Survie

ILS ONT DIT - Justice

(mis en ligne le 1er mars 2003)

« À la différence des trafiquants de stupéfiants ou des proxénètes, qui ne peuvent pas susciter des campagnes d’opinion destinées à les présenter comme les innocentes victimes de l’acharnement du système judiciaire, les délinquants financiers, eux, ont les moyens de mettre sur pied une véritable propagande à leur profit, et ne s’en privent pas. Le microcosme politico-économique [...] tente de convaincre les citoyens que seule la délinquance de rue mérite d’être pourchassée par la police et la justice, [...] de la nécessité de réformer une fois de plus la procédure pénale pour recentrer les juges sur la délinquance au quotidien plutôt que sur les flux internationaux d’argent sale.

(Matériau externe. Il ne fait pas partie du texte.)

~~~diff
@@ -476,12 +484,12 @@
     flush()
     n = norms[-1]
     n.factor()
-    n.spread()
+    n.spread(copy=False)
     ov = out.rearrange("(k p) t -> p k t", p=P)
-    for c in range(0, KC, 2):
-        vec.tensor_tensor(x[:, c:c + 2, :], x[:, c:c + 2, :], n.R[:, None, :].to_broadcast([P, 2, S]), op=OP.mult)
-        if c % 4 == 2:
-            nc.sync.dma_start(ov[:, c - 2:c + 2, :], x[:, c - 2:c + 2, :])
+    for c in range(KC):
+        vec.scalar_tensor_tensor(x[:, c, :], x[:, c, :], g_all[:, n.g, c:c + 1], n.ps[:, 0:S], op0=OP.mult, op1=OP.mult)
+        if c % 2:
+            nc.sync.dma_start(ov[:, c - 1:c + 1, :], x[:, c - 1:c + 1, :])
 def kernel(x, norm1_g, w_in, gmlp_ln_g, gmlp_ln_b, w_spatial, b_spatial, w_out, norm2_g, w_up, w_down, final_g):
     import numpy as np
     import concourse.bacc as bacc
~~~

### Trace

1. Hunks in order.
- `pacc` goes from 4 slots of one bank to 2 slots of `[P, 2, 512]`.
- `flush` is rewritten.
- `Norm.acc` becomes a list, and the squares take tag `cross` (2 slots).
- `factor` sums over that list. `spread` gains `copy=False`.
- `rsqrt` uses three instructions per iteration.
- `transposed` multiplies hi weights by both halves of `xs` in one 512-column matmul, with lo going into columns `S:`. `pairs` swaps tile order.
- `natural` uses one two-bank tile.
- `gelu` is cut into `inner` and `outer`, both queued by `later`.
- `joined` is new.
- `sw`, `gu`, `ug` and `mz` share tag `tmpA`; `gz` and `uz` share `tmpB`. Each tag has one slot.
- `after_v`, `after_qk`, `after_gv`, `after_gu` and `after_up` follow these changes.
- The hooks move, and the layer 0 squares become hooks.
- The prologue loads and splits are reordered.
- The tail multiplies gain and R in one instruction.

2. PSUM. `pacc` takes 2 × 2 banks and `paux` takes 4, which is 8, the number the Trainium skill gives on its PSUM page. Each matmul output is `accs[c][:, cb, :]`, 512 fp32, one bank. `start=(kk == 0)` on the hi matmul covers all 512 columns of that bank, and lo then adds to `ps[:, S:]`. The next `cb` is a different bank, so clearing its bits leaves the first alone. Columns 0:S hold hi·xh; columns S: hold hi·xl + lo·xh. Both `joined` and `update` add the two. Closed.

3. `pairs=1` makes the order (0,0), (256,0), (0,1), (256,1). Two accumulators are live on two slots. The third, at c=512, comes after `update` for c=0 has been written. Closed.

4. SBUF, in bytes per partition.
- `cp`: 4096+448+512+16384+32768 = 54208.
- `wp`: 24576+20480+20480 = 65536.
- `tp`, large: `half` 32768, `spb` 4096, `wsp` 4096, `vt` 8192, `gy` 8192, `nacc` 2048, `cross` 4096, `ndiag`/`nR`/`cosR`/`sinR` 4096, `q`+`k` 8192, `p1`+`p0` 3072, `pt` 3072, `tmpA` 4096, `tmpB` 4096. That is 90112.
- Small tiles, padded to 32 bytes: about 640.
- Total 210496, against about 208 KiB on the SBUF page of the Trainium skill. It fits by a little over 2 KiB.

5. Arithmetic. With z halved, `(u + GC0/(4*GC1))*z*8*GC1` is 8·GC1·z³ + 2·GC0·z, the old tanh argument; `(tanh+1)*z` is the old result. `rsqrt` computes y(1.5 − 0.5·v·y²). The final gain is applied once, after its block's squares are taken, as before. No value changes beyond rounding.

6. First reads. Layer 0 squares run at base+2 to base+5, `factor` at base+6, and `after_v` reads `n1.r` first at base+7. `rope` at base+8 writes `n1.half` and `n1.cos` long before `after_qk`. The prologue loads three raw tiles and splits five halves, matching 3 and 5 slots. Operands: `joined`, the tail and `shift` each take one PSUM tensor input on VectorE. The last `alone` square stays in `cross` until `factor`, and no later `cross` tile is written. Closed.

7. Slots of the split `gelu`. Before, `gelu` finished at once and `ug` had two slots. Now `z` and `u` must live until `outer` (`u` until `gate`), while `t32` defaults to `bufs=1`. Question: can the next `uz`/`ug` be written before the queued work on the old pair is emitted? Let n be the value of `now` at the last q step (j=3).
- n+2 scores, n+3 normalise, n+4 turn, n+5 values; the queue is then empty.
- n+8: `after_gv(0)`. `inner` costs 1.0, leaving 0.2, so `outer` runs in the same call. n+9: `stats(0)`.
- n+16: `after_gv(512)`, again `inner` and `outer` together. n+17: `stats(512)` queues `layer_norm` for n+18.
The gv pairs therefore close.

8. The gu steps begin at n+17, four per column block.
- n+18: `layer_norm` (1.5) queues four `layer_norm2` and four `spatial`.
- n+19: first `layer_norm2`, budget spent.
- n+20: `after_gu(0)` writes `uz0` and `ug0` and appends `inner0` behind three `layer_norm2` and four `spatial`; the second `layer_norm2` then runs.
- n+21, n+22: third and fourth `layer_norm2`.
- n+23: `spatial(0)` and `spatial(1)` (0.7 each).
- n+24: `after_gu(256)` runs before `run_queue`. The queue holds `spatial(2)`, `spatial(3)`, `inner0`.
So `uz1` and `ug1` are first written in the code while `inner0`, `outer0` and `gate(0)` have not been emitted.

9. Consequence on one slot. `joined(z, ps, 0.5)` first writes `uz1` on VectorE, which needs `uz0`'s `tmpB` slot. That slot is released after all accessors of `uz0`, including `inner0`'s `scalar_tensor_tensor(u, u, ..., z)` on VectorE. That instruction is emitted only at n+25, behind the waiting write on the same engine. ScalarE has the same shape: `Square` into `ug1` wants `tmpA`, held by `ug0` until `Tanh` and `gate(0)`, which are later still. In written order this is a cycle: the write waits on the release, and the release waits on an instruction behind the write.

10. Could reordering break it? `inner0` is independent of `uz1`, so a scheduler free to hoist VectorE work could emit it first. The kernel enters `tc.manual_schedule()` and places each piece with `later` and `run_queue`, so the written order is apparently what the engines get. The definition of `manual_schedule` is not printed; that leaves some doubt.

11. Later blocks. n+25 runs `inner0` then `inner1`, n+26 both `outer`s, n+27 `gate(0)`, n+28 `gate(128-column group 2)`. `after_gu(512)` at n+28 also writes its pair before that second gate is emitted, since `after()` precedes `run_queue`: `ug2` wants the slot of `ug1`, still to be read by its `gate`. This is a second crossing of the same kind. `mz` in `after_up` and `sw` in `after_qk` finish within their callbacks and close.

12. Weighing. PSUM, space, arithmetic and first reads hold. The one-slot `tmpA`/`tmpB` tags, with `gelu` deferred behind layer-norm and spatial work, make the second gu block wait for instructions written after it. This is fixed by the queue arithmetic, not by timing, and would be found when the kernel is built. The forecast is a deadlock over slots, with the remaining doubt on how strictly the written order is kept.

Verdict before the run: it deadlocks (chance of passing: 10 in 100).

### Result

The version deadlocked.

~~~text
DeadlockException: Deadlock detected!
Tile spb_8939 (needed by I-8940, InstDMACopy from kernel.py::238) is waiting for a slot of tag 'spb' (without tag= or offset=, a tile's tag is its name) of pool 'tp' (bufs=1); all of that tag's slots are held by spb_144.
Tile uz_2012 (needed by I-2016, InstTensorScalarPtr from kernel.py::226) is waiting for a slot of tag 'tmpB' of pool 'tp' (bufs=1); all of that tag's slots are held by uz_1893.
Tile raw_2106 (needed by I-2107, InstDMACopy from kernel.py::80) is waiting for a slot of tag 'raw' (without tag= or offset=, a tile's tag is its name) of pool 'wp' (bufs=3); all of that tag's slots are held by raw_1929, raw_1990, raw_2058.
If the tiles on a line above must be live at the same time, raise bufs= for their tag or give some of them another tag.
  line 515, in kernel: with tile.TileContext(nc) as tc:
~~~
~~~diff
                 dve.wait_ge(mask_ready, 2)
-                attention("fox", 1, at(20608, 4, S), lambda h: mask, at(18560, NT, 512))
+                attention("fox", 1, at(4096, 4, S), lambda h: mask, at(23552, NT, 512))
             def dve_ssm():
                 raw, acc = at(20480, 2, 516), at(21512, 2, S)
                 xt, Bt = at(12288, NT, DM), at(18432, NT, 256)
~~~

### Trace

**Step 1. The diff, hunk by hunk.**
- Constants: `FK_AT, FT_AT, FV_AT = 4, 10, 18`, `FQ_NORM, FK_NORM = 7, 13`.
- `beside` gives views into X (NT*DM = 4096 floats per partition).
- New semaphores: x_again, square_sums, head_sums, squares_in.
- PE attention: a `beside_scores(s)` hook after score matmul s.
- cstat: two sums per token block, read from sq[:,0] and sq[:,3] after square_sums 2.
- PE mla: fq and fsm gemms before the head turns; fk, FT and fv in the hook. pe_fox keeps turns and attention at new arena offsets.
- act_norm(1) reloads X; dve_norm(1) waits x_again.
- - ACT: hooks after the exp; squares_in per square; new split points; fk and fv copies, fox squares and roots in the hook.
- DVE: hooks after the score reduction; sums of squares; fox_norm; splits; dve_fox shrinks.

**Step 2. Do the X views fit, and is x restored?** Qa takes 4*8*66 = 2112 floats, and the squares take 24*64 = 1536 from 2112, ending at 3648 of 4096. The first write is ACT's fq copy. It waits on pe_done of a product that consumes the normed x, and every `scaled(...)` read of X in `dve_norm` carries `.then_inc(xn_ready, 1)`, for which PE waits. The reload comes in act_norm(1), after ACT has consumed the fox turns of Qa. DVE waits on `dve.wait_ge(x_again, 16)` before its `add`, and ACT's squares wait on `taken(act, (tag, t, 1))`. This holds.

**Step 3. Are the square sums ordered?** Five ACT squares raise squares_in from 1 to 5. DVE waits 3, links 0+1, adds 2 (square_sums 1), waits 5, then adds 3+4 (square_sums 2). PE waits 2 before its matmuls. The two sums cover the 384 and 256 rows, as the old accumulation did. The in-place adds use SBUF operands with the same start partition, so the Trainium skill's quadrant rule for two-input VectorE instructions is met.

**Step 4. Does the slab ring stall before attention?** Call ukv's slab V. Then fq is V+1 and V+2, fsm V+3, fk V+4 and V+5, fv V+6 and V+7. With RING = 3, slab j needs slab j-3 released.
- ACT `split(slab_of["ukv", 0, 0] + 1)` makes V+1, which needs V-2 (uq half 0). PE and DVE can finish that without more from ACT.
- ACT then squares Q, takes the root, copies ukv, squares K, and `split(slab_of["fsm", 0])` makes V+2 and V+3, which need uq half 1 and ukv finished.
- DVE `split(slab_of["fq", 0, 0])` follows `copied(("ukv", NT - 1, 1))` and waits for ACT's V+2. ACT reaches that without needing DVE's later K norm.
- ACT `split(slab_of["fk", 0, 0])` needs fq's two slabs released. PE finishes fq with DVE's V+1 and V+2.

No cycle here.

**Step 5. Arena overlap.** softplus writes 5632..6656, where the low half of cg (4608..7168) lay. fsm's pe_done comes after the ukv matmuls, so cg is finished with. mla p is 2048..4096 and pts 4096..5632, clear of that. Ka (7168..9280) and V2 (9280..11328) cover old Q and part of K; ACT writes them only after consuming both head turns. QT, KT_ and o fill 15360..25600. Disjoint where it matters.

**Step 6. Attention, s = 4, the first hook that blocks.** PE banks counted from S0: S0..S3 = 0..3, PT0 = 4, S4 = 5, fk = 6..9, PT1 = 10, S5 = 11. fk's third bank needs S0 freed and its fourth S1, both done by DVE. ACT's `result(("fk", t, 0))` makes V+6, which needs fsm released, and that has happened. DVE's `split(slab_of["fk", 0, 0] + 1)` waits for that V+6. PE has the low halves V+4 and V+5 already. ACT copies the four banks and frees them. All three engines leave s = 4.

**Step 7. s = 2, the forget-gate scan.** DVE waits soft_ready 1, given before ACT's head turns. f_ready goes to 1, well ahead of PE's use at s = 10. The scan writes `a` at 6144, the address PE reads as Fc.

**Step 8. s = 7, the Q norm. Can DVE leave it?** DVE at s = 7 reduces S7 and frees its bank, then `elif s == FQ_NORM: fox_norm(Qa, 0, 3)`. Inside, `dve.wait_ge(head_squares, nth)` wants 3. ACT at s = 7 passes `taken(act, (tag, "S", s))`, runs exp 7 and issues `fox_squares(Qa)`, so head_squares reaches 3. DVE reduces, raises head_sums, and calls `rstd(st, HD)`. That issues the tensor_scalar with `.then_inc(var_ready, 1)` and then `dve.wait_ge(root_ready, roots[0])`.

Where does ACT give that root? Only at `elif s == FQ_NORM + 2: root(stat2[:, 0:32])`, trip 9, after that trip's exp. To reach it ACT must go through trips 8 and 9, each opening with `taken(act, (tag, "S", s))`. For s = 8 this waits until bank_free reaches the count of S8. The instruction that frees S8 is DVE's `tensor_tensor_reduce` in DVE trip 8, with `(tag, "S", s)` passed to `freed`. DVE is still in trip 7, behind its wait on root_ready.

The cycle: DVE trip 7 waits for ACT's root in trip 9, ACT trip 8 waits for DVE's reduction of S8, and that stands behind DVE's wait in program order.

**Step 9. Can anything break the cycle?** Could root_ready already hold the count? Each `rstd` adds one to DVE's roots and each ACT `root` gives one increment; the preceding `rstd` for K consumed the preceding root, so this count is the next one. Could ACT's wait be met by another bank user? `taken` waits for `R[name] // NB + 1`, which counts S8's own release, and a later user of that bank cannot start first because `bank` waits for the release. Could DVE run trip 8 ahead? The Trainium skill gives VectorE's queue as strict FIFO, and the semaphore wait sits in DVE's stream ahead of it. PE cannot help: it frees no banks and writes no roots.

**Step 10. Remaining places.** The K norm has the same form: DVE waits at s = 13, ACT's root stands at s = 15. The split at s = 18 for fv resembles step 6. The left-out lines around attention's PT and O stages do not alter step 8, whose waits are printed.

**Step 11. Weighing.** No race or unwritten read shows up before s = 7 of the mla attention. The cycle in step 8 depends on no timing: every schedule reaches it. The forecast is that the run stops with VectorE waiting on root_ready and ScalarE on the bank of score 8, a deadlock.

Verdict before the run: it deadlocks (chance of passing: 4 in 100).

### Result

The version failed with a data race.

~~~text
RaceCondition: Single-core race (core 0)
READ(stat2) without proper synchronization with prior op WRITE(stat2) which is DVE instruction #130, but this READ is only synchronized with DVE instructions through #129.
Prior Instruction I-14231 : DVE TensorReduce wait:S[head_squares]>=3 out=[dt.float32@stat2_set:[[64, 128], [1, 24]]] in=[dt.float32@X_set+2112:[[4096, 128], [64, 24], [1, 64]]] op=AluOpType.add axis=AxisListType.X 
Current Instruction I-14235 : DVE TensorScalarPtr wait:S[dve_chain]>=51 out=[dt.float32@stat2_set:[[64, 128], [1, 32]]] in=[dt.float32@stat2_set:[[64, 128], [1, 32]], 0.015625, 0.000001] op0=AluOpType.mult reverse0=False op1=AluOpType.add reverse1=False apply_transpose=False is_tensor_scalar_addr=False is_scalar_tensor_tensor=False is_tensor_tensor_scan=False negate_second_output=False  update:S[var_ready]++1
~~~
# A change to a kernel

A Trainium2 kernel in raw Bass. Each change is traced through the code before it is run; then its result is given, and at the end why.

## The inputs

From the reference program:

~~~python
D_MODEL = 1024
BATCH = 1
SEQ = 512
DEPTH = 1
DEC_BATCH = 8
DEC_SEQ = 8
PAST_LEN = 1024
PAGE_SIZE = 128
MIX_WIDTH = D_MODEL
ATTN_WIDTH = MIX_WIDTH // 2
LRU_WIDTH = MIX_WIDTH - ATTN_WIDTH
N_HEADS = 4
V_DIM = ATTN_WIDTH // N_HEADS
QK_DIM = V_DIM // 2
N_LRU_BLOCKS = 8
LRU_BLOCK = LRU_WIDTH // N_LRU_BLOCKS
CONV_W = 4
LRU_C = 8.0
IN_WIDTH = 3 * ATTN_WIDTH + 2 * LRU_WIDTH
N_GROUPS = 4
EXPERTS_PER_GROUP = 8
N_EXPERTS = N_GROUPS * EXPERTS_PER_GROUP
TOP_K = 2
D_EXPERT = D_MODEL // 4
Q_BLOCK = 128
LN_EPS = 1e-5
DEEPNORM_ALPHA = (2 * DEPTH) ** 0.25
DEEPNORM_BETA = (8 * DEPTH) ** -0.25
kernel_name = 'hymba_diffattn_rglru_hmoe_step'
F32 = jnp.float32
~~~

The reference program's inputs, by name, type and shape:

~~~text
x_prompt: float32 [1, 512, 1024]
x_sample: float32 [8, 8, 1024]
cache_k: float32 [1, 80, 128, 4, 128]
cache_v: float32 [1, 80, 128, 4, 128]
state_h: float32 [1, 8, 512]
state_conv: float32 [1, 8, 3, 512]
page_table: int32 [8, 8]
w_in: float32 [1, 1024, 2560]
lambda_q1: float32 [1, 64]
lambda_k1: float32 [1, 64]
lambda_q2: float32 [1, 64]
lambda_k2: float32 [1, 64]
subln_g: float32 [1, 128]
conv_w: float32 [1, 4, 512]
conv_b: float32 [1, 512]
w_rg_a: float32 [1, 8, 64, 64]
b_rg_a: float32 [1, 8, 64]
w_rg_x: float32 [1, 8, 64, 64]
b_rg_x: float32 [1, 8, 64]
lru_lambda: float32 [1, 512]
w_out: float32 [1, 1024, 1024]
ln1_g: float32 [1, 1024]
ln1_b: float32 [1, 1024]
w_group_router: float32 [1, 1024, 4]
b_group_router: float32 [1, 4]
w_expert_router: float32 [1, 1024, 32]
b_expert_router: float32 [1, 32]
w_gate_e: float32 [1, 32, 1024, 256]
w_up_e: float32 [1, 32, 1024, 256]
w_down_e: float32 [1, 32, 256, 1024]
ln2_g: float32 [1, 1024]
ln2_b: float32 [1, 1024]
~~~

[... En dépit des discours], on n’a pas créé de pôle financier. [...] Toujours pas d’officiers de police rattachés [...], aucun outil informatique fiable [...]. La lourde machine judiciaire, engluée dans un formalisme d’un autre âge, paraît bien inoffensive aux délinquants financiers qui font faire le tour du monde à leur butin en quelques clics de souris.

Les grands vainqueurs de la période qui s’achève ne sont pas les juges, mais les avocats. [...] Comment geler un dossier pendant deux ans ? Les juristes les moins chevronnés connaissent par cœur cette recette infaillible : il suffit de déposer une requête en nullité juste après avoir reçu l’avis de fin d’information, puis de former un pourvoi en cassation contre l’arrêt de la chambre d’instruction. On pourrait multiplier les exemples de ces astuces [...]. L’urgence n’est pas de démanteler le pôle financier, mais bien de le renforcer. »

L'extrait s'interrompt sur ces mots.